The parsers described above build an internal tree representation of the document. What should one do when developing applications that must deal with large documents? Keep in mind that large here means too big to fit into memory, which is not so big if this format must be usable even for low-end desktop applications.
The current solutions in this space follow the so-called SAX (simple API for XML) approach: instead of building the whole tree of a document in one fell swoop and keeping it there for further processing, go step by step. A SAX parser reads the document and, instead of keeping it all in memory, generates an event every time it finds something worthwhile. The parser then passes the event to event handlers that interact with the application. The something worthwhile can be XML document-type definitions, errors or elements of the actual content.

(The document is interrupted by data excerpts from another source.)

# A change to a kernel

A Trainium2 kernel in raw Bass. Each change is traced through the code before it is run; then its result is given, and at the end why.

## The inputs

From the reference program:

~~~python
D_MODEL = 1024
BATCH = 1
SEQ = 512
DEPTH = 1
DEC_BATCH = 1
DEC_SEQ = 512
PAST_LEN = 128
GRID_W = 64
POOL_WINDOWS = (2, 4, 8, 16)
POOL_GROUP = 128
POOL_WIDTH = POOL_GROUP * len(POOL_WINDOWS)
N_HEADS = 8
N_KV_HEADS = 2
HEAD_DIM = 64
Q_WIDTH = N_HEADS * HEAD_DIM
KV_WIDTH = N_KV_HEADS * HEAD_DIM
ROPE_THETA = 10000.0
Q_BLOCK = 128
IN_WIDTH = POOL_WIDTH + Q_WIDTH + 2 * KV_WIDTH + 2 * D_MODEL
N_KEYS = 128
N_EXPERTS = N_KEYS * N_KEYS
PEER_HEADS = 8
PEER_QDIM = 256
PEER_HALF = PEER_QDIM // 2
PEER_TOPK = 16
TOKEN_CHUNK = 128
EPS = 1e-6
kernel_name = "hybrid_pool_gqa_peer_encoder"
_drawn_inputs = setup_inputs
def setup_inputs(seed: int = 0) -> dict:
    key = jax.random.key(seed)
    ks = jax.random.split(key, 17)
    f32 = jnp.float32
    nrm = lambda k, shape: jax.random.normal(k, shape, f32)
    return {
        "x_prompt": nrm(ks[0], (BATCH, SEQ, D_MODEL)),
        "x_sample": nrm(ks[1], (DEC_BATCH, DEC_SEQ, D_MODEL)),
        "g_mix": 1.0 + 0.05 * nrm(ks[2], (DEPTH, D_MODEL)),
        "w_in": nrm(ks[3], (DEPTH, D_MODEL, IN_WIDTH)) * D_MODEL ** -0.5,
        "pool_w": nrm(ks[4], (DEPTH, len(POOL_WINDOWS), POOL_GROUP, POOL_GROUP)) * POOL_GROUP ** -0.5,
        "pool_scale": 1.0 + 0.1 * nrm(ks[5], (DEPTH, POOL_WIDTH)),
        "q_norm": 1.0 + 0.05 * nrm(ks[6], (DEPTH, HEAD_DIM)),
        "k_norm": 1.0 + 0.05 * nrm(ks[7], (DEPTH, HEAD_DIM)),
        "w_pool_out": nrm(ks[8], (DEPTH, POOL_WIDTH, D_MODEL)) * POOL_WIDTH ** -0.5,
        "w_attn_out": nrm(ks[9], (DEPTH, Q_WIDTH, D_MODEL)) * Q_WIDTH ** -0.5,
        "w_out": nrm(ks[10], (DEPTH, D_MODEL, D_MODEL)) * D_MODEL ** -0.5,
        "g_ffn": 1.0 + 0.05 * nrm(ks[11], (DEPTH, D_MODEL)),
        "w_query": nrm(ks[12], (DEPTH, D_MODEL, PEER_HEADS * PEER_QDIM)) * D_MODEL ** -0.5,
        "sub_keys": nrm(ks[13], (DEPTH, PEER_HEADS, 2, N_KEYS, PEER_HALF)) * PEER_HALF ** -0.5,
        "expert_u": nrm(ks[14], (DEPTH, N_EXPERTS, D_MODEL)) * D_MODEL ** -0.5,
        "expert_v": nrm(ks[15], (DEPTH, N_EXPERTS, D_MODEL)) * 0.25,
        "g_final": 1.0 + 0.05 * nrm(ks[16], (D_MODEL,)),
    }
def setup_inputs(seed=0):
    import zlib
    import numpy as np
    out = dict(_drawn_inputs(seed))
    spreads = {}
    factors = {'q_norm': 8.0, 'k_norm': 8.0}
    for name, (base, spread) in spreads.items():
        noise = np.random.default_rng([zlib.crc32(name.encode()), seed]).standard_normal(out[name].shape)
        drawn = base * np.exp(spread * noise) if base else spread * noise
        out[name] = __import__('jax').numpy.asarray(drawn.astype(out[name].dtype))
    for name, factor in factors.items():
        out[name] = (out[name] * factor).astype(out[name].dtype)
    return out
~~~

A good starting point for SAX-based programming is the SAX Project. SAX2 already is supported in Java through JAXP and in Perl through the Orchard Project, which is quite stable, not to mention fast and lightweight, as far as SAX and XML processing are concerned.
All the research done for this article confirmed one of my first impressions: so far, the free software/open-source software approach to guarantee information interchange has been to develop cross-platform applications, which are difficult to maintain and optimize for each target environment. Now it looks like we are starting to do the right thing, which is to define truly Free, standard, toolkit-independent, cross-platform formats that leave everyone free to create any possible front end to read and write them.
Thanks above all to Gary Edwards and David Faure for all the material and explanations. Pierre Souchay (kfile-plugin-ooo) and the AbiWord developers also were very helpful.